Najstarszą formę łodzi – dłubankę – odnaleźli poszukiwacze w pobliżu Spichlerza Twierdzy Modlin – poinformował PAP w środę archeolog Robert Wyrostkiewicz. Zabytek znajdował się w wodzie, w miejscu ujścia Narwi do Wisły.
Odkrycia dokonała grupa poszukiwaczy pod kierunkiem Sławomira Kalińskiego, prezesa stowarzyszenia Triglav, mającego pozwolenie Mazowieckiego Wojewódzkiego Konserwatora Zabytków na prowadzenie tego rodzaju prac. Grupa zwróciła się do Roberta Wyrostkiewicza z PogotowieArcheologiczne.pl z prośbą o konsultację archeologiczną.
“Sławomir Kaliński zaalarmował mnie w sobotę, że odnaleziono coś, co wyglądało na dłubankę. Widać było początkowo jedynie kawałek rufy i trudno było ocenić, czy jest to rzeczywiście zabytek, czy też zwykła kłoda drewna. Oględziny odbyły się z udziałem funkcjonariuszy Wodnego Ochotniczego Pogotowia Ratunkowego z Nowego Dworu Mazowieckiego. Stwierdziłem, że jest to zabytek, pomierzyłem go. Ustaliłem, że łódź znajdowała się na głębokości, uśredniając, ok. 80 cm, a jej wymiary wyniosły 7 m 80 cm długości i około 80 cm szerokości” – opisał archeolog.
Okazało się więc, że łódź jest dosyć duża. “Zazwyczaj dłubanki były przeznaczone dla dwóch wioślarzy i miały 2-3 m, maksymalnie 4 m” – zaznaczył Robert Wyrostkiewicz.
Ocenił przy tym, że czółno jednopienne zostało “finezyjnie wykonane”. “Szkutnik miał dość duże umiejętności. Na końcu burty widać wykonane ręką człowieka prostokątne wydrążenie, być może na element sterujący” – opisał archeolog z Pogotowia Archeologicznego.
Łódź powstała z twardego drzewa – według archeologa mógł to być dąb. Nie zachowała się w całości – odkryto jej duży fragment bez części przedniej, dzioba.

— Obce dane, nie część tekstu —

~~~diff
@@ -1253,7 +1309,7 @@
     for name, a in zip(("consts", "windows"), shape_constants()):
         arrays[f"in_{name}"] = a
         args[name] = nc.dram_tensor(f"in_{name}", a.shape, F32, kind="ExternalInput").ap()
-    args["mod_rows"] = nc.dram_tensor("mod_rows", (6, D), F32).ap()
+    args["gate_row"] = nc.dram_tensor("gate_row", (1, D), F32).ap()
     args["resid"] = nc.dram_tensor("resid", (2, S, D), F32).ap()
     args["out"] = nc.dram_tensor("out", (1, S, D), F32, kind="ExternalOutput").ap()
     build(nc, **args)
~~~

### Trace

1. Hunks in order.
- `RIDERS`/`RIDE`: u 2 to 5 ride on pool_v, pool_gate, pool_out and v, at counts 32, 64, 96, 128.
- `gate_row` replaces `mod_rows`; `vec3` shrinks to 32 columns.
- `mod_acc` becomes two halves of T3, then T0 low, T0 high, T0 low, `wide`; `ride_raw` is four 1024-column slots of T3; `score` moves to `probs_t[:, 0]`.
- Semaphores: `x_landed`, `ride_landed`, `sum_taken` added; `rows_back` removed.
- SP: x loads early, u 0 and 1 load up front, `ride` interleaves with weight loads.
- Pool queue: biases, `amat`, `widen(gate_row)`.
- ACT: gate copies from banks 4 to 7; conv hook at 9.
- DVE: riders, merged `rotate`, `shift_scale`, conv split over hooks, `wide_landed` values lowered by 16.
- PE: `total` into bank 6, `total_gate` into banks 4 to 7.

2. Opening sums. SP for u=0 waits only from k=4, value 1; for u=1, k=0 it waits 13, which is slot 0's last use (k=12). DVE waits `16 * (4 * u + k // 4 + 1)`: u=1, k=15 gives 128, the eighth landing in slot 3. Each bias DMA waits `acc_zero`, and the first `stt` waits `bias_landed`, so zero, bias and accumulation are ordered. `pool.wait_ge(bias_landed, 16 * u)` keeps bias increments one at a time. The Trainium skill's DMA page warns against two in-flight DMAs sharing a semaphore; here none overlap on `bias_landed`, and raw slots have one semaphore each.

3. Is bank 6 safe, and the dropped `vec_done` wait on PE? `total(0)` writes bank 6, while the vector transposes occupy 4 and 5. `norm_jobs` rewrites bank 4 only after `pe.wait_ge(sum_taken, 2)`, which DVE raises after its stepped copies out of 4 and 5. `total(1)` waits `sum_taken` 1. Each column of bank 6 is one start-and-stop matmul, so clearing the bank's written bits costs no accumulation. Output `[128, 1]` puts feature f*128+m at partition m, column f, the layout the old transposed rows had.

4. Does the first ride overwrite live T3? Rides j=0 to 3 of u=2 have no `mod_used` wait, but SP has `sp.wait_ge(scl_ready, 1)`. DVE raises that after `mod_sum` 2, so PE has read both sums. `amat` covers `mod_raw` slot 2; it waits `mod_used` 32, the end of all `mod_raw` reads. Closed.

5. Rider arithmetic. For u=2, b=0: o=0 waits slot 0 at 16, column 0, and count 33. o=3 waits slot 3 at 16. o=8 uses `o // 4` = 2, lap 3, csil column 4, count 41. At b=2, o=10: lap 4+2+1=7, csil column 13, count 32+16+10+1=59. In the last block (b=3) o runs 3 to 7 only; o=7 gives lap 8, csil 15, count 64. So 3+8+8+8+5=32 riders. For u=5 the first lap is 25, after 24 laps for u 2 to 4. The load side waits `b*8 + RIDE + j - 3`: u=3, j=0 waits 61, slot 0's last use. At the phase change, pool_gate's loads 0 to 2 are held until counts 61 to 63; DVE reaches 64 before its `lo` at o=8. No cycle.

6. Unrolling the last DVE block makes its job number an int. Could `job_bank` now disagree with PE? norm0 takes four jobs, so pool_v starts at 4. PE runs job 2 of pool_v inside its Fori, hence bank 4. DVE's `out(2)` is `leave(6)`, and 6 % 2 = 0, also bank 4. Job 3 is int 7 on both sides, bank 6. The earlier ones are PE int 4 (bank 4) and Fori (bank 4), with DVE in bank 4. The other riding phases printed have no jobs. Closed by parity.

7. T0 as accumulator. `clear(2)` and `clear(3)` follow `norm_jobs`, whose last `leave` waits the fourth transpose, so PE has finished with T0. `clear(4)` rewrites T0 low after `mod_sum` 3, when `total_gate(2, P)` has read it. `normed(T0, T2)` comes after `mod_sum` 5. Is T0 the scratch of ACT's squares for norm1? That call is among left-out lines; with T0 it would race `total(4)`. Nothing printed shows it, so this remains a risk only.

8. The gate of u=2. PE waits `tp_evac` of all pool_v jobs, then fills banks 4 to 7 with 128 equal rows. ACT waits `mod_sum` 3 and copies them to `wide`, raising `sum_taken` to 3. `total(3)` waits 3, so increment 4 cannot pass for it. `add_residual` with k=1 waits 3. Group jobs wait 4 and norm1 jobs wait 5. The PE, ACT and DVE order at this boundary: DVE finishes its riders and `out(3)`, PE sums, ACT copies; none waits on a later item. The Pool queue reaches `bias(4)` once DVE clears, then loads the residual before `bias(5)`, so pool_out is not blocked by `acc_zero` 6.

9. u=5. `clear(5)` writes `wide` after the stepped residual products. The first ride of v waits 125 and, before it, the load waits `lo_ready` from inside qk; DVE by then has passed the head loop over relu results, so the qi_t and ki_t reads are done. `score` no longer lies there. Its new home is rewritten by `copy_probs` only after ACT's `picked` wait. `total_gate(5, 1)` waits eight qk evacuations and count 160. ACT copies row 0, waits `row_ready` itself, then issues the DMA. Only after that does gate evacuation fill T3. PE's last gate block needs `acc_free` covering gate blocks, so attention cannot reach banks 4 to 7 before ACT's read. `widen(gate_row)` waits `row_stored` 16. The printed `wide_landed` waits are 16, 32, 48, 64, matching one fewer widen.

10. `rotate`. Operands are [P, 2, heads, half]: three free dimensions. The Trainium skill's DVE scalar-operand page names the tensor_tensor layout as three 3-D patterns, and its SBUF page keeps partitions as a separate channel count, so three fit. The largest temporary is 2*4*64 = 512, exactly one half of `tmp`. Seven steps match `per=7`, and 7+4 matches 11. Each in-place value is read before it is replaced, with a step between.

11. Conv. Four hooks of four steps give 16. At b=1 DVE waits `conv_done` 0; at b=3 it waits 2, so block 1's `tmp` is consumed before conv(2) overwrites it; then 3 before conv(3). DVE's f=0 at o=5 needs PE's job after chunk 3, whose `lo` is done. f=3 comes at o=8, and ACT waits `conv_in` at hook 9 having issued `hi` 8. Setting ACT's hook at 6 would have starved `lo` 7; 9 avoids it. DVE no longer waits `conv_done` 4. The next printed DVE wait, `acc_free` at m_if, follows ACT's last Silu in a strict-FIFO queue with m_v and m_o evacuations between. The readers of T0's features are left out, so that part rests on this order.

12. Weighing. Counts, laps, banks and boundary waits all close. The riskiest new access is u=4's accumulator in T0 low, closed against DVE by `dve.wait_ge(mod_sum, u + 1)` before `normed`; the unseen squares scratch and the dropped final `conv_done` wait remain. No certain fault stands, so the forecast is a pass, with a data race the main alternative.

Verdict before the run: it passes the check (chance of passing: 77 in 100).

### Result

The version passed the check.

Robert Wyrostkiewicz przypomniał, że dłubanki są najstarszymi formami łodzi – pierwsze z nich powstały już w okresie neolitu. Były to jednopienne czółna, tworzone z jednego pnia drzewa. “W okresie wpływów rzymskich były także używane, a kilkaset lat później flota Słowian składała się właśnie z dłubanek. Wiemy, że łodzie bojowe Słowian to były dłubanki właśnie o większych rozmiarach. Być może znaleziony teraz okaz pochodzi ze starszego okresu, ale może to być równie dobrze dzieło XIX-wieczne. Ze względu na stopień uszkodzeń szacowałbym jej wiek na 200-300 lat, a więc może ona pochodzić jeszcze z czasów królewskich” – powiedział archeolog.
Zaznaczył jednak, że dokładne datowanie będzie możliwe po przeprowadzeniu badań dendrochronologicznych.
Przypomniał też, że dłubanki na Polesiu były budowane jeszcze w latach 30. XX w.
Znalezisko zostało zabezpieczone. “Dłubanka została ukryta przez WOPR kilkaset metrów od miejsca znalezienia – została zatopiona i obłożona kamieniami. Woda zapewni względnie beztlenowe warunki, które zakonserwują zabytek do czasu dalszych badań. Kamienie sprawią, że nie odpłynie gdzieś dalej, co już się wcześniej zdarzało przy tego rodzaju znaleziskach” – zwrócił uwagę badacz.
Łódź czeka teraz na wytypowanie odpowiedniej jednostki muzealnej, która mogłaby przejąć nad nią opiekę.